«L'Iran, la mia patria, dovrebbe imparare da Bach, grande maestro di democrazia». Ad auspicare che il musicista tedesco possa insegnare al regime di Ahmadinejad a dialogare con il mondo e a non reprimere le voci della protesta con la violenza è Ramin Bahrami. Il pianista iraniano, classe 1976, vive in Europa da quando aveva 10 anni, ma segue con apprensione la tragica situazione del suo paese. Anche perché ha ferite ancora aperte: il padre ingegnere per lo Scià, venne arrestato dagli ayatollah con l’accusa di essere un oppositore del regime e morì in carcere nel 1991. «Le notizie che arrivano dall’Iran mi fanno soffrire e mi rendono triste perché le repressioni in atto sembrano dire che abbiamo dimenticato la nostra storia millenaria di dialogo e democrazia» dice Bahrami che sabato sarà in concerto a Ponte di Legno. «Sul leggio – racconta orgoglioso – avrò ancora una volta Bach, compagno di viaggio inseparabile e medicina che può lenire le ferite dell’anima».
Scusi, maestro Bahrami, ma cosa c’entra il musicista tedesco con il regime di Ahmadinejad che tiene in scacco l’Iran?Glielo spiego con l’esempio delle
Suite francesi, che sto studiando in questo periodo: la partitura è una sorta di parlamento europeo musicale dove Bach ha messo danze di vari paesi. E se una danza non funziona, non funziona tutto il brano. Se una voce stona, allora tutta va in frantumi. Bach insegna che tutti hanno il diritto di vivere e di coesistere in pace.
Perché questa lezione possa essere compresa lei sarebbe disposto a tornare a suonare a Teheran?Sarebbe il mio modo di protestare. Pacificamente, senza armi, come fanno i miei connazionali che manifestano attraverso il silenzio che da’ tremendamente fastidio e al quale i capi supremi rispondono con la violenza. La situazione è molto più grave di quello che si può pensare: da noi arriva una minima parte di quello che accade. E purtroppo ormai, spenti i riflettori dei primi giorni, molti media hanno messo in secondo piano le notizie che arrivano dall’Iran. Io ho un fratello che abita a Teheran e mi racconta di scenari sconvolgenti. L’Occidente deve capire che questa gente muore innocente e condannare con fermezza il governo di Ahmadinejad.

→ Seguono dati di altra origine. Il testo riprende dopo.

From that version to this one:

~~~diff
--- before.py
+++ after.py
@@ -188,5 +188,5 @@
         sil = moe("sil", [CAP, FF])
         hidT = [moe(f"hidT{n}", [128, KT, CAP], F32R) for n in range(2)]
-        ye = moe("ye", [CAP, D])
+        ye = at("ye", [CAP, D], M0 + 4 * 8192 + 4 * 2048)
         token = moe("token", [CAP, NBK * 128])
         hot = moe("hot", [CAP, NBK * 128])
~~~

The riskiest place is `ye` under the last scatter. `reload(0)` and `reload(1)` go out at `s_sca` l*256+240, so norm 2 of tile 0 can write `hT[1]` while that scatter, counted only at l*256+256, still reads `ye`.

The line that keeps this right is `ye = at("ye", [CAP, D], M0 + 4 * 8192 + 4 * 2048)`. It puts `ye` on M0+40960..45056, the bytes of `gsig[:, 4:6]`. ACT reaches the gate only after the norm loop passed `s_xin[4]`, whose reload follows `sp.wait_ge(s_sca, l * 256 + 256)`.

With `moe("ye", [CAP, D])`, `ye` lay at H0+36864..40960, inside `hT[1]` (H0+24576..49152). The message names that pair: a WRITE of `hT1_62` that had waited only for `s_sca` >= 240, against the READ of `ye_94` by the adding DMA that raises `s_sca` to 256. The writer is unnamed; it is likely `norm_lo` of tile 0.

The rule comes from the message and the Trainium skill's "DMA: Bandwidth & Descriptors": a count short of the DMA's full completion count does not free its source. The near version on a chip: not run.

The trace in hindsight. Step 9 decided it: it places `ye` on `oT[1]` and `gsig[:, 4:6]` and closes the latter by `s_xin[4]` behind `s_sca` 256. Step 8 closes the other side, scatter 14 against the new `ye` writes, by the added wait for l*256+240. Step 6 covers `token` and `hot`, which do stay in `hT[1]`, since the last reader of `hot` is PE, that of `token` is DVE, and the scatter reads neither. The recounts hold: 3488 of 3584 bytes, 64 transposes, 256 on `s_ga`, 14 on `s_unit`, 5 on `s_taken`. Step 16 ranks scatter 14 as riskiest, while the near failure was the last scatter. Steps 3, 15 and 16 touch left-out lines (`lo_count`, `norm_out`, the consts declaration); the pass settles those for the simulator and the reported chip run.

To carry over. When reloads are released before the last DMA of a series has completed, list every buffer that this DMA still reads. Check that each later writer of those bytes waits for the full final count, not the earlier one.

Ma sono molte le voci di condanna che si sono levate in questi mesi.Non sono sufficienti. Occorre che il mondo che crede nel bene si unisca per fare qualcosa. Occorre essere fino in fondo cristiani, musulmani, ebrei e dare un significato concreto alla parola solidarietà. La fede come la cultura è una delle poche ancore di salvezza in un mondo ormai in frantumi. Credo profondamente in questo e intendo il mio essere musicista come una missione, come un modo per condividere con i miei simili valori importanti. Ma tante volte mi sento solo in questa battaglia perché sono in molti a fare musica per se stessi, trasformando concerti e dischi in un’esperienza di egoismo e pura acrobazia.
Dicendo acrobazia allude all’esercito di pianisti cinesi che sta colonizzando l’Occidente?Il fenomeno in sé è splendido perché il fatto che ci siano tanti fratelli dell’Estremo Oriente che si interessano alla nostra cultura non può che essere positivo. Occorre, però, evitare che questo diventi un fenomeno da circo. Suonare il pianoforte non è una sfida a videogame, non deve diventare un esercizio ginnico dove si fa a gara per vedere chi è il più bravo. Un musicista che sale su un palco per far vedere cosa è capace di fare (e le assicuro che oggi sono in molti) ha perso di vista la propria missione, quella, cioè di trasmettere alle generazioni di oggi i valori che i giganti della musica hanno messo nelle loro partiture.
Secondo lei qual è la causa di questa situazione negativa?Vogliono tutti puntare sul facile profitto. Anche nella musica c’è troppo commercio inutile che rischia di mettere in un angolo gli artisti veri a favore di fenomeni dei quali presto il pubblico si stanca. Ma voglio vedere anche il lato positivo del fenomeno. Il fatto che ci sia in giro molta musica potrebbe far sì che un domani negli ascensori degli alberghi, nei bar, in metropolitana ci siano Mozart o Beethoven invece di certe pessime melodie che si ascoltano troppo spesso oggi.